BEGIN Data for the task

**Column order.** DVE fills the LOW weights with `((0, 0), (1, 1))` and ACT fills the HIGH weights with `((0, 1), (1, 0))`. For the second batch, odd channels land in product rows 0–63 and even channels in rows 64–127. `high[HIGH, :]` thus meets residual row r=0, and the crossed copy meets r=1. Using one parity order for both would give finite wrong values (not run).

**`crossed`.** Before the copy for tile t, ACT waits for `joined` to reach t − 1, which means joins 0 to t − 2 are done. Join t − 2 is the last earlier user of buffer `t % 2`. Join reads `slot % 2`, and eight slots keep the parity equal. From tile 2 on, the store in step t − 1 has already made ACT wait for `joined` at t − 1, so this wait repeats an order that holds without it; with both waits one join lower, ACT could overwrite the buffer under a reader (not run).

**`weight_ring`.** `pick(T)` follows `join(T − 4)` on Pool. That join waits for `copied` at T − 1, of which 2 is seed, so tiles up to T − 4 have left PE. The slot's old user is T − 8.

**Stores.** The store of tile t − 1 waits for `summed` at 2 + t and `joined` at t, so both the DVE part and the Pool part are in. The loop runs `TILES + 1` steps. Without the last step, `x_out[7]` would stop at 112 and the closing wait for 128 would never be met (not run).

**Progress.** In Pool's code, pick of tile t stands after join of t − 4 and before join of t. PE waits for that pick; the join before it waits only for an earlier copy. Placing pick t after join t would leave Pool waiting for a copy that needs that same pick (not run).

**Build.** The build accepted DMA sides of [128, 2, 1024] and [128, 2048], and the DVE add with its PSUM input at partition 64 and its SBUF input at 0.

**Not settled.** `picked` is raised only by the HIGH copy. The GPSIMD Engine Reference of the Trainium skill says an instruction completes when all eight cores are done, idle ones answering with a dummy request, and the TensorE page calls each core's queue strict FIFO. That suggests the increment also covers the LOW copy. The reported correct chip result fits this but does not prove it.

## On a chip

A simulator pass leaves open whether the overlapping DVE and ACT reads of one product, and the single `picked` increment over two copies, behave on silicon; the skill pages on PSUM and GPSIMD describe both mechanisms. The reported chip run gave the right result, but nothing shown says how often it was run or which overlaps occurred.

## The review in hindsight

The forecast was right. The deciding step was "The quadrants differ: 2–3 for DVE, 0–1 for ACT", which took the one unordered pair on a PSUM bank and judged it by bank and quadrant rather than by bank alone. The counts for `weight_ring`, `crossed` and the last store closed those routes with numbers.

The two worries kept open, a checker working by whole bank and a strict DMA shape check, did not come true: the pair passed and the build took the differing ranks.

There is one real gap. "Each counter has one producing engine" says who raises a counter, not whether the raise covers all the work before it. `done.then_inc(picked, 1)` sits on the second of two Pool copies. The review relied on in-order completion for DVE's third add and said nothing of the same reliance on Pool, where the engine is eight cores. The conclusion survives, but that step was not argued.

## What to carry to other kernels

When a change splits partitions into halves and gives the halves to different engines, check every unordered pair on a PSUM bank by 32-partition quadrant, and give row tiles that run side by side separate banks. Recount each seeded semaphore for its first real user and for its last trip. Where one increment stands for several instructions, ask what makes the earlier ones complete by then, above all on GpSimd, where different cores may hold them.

END Data for the task
BEGIN Data for the task

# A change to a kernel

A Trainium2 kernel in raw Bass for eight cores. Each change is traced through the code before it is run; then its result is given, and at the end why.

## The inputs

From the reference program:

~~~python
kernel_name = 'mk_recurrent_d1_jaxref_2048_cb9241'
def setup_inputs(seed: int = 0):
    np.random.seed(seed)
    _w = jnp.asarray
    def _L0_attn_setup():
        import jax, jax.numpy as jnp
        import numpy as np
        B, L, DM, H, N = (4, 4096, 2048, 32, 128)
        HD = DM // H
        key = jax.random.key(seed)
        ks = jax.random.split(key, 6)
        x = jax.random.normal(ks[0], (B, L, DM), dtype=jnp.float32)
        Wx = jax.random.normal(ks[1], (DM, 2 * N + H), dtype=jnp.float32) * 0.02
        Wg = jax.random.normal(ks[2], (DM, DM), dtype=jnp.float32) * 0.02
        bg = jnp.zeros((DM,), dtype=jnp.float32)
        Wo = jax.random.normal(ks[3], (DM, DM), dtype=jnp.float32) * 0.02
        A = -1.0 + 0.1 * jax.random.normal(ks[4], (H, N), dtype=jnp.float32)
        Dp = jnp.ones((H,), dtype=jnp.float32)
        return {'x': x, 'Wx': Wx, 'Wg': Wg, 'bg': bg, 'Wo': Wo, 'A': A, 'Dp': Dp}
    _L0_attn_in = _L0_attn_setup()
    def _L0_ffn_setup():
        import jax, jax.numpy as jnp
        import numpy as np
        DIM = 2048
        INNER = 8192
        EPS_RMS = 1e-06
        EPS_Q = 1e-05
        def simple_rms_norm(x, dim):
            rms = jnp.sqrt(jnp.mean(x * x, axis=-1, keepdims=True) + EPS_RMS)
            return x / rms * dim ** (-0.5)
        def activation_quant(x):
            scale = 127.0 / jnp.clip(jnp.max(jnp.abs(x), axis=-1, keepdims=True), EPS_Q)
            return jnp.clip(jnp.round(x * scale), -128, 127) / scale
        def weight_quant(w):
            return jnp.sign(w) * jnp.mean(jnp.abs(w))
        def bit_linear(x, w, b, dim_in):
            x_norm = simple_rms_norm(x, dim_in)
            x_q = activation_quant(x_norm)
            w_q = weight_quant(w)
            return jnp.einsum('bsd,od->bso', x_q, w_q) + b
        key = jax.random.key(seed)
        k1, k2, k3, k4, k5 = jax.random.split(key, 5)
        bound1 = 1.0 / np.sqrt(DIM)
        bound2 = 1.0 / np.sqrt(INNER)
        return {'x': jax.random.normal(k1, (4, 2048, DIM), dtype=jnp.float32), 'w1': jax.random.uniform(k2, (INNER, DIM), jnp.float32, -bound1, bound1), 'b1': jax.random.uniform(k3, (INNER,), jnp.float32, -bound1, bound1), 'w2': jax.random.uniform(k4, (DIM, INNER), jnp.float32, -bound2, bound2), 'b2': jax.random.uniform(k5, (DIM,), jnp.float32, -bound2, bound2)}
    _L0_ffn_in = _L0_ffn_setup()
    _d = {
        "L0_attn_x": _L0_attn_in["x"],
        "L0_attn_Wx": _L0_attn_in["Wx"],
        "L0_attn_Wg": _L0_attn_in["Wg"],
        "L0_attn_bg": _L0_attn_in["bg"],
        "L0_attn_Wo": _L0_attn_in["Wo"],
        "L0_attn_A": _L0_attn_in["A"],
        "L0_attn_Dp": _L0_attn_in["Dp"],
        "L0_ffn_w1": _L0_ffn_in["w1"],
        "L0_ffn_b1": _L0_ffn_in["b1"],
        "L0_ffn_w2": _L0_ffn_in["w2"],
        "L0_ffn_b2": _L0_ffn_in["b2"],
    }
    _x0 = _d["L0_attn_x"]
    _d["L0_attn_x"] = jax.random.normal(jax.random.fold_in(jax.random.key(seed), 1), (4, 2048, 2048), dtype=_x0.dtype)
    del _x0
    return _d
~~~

END Data for the task

* What the task requires *
Please say how many lines above contain "build", number only.

* Solution to this problem *
2